High Court affirms prostitution conviction
The Supreme Court has affirmed the conviction of a woman on a prostitution charge and junked her grounds for appeal, including discrimination in that her pimp struck a more favorable plea agreement with government prosecutors.
The High Court affirmed the conviction of Liyuan Zhang Attao, saying that evidence presented at the trial court was sufficient. It also junked the claim of Attao that the Superior Court erred when it did not intervene in plea negotiations between her and the government, saying that the law absolutely bars judges to intervene in such talks.
Superior Court associate judge David Wiseman convicted Attao two days before Christmas in 2002. Evidence showed that Attao offered to have sex with Joseph Race, the chief of the Attorney General’s Investigative Unit, who conducted covert law enforcement operation at the Midnight Karaoke in San Jose sometime in June 2002.
During that operation, when another female employee at the bar approached Race and asked to go along to a hotel, Attao pulled him aside and suggested that he tell Su Yong Mei, whom she referred to as “Momma San,” that he only has $200, so that she and the other employee could split the amount. The employees charged Race $150 each for “sex and everything.”

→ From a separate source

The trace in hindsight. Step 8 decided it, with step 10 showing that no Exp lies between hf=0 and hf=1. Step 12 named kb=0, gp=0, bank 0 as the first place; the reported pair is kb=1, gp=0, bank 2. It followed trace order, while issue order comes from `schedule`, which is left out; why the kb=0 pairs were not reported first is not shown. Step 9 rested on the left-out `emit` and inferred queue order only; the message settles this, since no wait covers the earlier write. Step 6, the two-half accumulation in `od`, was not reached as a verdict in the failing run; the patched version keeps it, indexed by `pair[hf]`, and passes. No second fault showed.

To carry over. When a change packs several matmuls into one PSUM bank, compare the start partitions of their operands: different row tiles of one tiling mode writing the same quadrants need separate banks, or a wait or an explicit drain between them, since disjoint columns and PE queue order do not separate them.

AGIU officers waiting outside the establishment arrested several persons, including Attao, after Race signaled them to do so. The government also charged Momma San with promoting prostitution.
Attao appealed her conviction, citing, among others, that she was subjected to selective prosecution based on her immediate relative immigration status. She claimed that her constitutional right to equal protection was violated because Momma San, who holds a U.S. green card, was offered a more favorable plea bargain.
The Supreme Court ruled, though, that Attao failed to establish that her constitutional right to equal protection was violated for lack of evidence.
“Attao’s argument that she suffered a discriminatory effect appears strong,” it said, adding, though, that “Attao has shown no connection whatsoever between the motive of the prosecutor in choosing to strike the plea bargain that it did with Momma San and Momma San’s status, nor has she shown any connection between the motive of the prosecutor and her own immigration status.”
The court also said that, while a defendant has no constitutional right to plea bargain, the decision to offer a plea bargain is a matter of prosecutorial discretion. “The government can refuse to bargain altogether, as well as cut off or limit negotiations if it chooses to.”